In a compromise, only one party ever pays the price. Scholz's decision is also at the expense of the FDP. The FDP will now have to phase out nuclear power earlier than it last wanted - by April 2023 at the latest. That's a high price to pay, by the way.

A party that defines itself as "open to technology," and even more so has made this its progressive brand essence, must now withdraw from a technology that other countries consider to be the hope of the future par excellence, such as Silicon Valley, which is specifically investing billions in the next generation of nuclear power.

Now to the Chancellor: in soccer, what Scholz is currently demonstrating on the soccer field of the traffic light coalition is called a "penalty without a goalkeeper." The compromise - all three nuclear power plants will run until next year, but then it's over - seemed obvious.
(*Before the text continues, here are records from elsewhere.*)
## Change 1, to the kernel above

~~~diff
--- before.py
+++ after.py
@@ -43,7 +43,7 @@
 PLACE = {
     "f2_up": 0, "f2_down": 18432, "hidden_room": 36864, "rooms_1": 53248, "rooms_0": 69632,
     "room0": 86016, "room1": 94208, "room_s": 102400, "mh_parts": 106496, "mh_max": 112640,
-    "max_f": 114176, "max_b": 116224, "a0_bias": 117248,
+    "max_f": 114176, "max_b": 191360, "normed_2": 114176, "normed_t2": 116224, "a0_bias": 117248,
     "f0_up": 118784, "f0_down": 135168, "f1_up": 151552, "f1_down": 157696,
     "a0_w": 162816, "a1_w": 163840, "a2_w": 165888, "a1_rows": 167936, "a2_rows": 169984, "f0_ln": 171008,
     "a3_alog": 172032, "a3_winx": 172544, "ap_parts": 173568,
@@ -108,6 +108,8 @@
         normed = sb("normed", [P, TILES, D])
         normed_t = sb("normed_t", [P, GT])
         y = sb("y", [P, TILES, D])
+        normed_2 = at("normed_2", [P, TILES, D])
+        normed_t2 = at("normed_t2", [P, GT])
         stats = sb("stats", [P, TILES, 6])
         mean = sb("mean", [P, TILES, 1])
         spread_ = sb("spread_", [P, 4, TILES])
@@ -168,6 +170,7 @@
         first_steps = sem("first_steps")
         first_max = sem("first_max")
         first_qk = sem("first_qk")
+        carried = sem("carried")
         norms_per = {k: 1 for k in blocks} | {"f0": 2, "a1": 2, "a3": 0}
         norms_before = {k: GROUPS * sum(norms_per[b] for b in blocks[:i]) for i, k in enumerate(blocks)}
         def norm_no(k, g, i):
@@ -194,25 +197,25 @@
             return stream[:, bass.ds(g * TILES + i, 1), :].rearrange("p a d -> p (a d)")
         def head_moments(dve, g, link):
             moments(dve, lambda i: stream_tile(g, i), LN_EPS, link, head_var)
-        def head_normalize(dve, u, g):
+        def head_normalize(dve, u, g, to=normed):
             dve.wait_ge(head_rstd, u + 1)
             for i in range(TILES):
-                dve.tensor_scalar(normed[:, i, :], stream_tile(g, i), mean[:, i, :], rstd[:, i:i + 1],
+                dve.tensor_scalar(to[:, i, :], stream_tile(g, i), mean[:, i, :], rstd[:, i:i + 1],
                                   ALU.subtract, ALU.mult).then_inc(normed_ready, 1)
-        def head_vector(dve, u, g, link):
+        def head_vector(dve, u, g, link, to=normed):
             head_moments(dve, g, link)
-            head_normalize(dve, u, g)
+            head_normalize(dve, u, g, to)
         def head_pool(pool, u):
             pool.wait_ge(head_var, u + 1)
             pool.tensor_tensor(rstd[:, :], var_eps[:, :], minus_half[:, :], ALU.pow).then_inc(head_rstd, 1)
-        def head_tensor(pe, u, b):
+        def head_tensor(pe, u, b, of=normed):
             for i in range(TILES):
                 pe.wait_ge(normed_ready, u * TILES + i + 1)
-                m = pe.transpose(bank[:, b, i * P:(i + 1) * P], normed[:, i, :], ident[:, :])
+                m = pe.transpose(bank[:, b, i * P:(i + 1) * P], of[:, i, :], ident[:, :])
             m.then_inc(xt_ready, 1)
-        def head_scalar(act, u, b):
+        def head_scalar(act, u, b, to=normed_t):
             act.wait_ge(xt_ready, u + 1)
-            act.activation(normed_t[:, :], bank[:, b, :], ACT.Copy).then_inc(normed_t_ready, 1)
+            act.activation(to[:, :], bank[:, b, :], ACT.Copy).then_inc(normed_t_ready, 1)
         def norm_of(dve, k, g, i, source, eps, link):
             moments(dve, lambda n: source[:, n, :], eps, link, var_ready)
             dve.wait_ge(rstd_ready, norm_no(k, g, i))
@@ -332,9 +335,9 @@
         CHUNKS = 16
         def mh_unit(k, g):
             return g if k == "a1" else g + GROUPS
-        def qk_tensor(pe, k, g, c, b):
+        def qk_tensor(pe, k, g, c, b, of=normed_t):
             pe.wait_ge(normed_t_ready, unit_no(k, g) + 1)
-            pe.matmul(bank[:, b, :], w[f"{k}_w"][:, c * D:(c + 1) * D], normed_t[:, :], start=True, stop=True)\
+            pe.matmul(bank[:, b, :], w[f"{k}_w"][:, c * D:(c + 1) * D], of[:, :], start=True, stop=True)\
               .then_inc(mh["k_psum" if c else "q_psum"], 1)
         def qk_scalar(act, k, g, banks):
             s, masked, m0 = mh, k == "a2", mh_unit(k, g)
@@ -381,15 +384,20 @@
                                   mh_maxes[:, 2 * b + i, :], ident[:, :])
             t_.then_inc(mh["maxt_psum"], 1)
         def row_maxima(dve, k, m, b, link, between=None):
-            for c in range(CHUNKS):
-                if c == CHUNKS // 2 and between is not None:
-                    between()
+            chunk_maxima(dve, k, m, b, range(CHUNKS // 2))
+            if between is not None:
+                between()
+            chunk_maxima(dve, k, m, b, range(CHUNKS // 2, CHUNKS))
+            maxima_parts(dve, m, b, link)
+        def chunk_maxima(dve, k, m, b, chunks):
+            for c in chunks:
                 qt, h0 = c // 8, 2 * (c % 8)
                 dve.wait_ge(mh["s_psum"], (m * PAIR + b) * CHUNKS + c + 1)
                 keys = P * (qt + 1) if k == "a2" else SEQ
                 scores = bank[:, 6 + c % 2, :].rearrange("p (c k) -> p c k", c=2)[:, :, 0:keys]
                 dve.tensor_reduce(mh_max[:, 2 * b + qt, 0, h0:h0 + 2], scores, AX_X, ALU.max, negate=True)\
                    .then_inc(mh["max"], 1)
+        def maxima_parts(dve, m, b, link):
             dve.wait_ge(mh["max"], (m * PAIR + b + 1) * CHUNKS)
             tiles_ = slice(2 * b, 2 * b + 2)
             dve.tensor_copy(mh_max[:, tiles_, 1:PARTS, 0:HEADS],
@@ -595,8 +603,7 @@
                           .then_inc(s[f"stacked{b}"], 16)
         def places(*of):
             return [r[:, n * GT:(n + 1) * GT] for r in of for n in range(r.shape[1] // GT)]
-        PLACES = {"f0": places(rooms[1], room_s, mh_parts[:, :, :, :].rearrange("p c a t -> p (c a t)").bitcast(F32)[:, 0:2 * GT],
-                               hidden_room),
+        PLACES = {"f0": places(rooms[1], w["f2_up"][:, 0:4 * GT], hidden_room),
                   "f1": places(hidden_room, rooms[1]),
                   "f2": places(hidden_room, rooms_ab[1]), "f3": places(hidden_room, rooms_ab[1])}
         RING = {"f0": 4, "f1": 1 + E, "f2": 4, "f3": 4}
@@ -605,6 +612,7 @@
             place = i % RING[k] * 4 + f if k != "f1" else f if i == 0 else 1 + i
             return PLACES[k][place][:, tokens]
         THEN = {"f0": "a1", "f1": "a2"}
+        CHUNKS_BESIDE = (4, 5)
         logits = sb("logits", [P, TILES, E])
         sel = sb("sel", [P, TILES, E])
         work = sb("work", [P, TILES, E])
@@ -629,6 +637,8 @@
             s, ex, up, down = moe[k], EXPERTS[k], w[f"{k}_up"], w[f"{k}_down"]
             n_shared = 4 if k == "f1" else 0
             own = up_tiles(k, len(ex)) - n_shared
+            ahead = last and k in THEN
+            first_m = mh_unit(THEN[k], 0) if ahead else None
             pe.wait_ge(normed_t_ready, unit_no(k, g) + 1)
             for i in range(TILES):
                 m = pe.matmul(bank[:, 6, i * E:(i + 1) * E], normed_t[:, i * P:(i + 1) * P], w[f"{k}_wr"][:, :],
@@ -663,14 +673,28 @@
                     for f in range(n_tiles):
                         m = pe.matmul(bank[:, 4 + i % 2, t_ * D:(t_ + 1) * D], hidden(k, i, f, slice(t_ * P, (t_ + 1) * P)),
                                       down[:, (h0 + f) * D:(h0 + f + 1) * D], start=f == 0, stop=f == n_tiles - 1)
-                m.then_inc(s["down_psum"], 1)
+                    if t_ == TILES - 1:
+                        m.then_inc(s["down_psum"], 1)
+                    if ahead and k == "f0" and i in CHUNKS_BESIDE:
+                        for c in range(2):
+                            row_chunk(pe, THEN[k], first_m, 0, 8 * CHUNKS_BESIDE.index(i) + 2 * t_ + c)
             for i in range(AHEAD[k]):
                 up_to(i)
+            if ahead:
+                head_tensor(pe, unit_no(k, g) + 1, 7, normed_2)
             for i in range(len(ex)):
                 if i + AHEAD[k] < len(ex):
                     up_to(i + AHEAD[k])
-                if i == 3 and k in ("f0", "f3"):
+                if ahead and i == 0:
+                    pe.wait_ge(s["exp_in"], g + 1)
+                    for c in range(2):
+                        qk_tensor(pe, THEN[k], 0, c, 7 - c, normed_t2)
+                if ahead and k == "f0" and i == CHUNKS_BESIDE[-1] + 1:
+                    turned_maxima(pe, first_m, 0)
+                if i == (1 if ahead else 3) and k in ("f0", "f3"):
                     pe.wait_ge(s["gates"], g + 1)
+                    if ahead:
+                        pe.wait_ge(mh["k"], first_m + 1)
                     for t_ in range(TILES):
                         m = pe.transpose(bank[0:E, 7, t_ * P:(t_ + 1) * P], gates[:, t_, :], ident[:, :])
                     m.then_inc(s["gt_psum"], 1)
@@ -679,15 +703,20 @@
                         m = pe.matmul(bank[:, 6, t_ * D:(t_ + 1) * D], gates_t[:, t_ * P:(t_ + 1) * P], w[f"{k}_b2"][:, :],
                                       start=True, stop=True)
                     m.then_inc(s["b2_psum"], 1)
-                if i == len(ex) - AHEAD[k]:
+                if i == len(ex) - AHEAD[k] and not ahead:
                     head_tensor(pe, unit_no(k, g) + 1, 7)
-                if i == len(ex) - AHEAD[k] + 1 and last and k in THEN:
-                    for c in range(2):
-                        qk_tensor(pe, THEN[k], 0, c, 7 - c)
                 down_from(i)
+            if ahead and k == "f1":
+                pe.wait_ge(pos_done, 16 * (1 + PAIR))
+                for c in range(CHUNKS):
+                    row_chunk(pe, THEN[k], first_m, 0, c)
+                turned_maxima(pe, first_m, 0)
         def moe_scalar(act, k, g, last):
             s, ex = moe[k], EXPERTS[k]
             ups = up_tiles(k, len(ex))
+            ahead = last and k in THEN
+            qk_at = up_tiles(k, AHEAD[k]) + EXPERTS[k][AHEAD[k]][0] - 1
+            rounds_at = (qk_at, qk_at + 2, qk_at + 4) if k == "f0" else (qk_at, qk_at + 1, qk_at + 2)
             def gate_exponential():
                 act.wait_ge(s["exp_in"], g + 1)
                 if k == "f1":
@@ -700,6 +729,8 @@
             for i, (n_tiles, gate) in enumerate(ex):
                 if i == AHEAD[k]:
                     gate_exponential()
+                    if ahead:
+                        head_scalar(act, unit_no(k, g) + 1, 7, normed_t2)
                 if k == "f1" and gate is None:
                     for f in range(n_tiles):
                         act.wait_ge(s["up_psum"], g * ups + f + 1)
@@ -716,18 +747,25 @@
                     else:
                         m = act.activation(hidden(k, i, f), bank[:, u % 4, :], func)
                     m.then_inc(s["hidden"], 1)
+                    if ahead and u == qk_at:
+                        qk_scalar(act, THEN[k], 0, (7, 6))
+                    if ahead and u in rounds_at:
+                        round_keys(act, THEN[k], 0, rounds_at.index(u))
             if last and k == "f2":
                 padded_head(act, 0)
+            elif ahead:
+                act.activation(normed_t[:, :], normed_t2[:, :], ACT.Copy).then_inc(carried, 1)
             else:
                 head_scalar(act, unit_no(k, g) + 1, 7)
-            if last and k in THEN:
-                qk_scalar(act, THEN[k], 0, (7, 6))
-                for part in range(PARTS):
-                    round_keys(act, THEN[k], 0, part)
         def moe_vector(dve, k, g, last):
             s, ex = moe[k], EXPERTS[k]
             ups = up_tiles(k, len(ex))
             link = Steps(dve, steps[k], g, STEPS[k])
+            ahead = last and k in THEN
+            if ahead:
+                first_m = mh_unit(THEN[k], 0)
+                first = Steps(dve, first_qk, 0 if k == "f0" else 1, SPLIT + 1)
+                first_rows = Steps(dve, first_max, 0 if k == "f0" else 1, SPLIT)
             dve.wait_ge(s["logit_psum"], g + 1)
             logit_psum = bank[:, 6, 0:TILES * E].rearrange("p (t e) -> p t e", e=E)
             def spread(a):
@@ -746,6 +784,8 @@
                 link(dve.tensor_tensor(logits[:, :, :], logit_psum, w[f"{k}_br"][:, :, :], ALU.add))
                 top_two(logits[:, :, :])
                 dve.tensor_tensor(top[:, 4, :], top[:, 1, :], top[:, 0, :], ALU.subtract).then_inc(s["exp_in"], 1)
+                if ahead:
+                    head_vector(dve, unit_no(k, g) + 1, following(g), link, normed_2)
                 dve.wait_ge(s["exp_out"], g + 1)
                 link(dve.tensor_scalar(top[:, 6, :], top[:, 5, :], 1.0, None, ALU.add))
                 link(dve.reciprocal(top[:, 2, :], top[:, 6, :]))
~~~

Scholz just had to seize the favorable opportunity and casually push the round thing into the square goal.

For a chancellor who constantly has to face uncomfortable questions about his leadership, this was a gift.

Whether it will for Germany, however, is written in the stars. The country is now making a bet with Scholz at the head of government: in the end, the energy transition will work. And it will do so without domestic coal, without Russian gas and without nuclear energy, which is not harmful to the climate. Germany is the only country in the EU that has set fixed phase-out dates for coal and nuclear that are relatively close (now seven years). Other countries in Europe have taken a broader view, overriding their own ideologically based decisions against nuclear.

So one can only hope that all goes well. Whether it does or not won't be known for a few years. Probably not until Olaf Scholz has long since retired.

-----------------------
The bet won't work, because it can't. Politics can neither rewrite the rules of mathematics, nor change the laws of physics by amending laws.

Therefore it would be enough to know at least some of the four basic arithmetic operations: Addition and subtraction. This would already be much more advanced than the children's game "Wishing wishes".
__________________
If you feel nuts, consult an expert.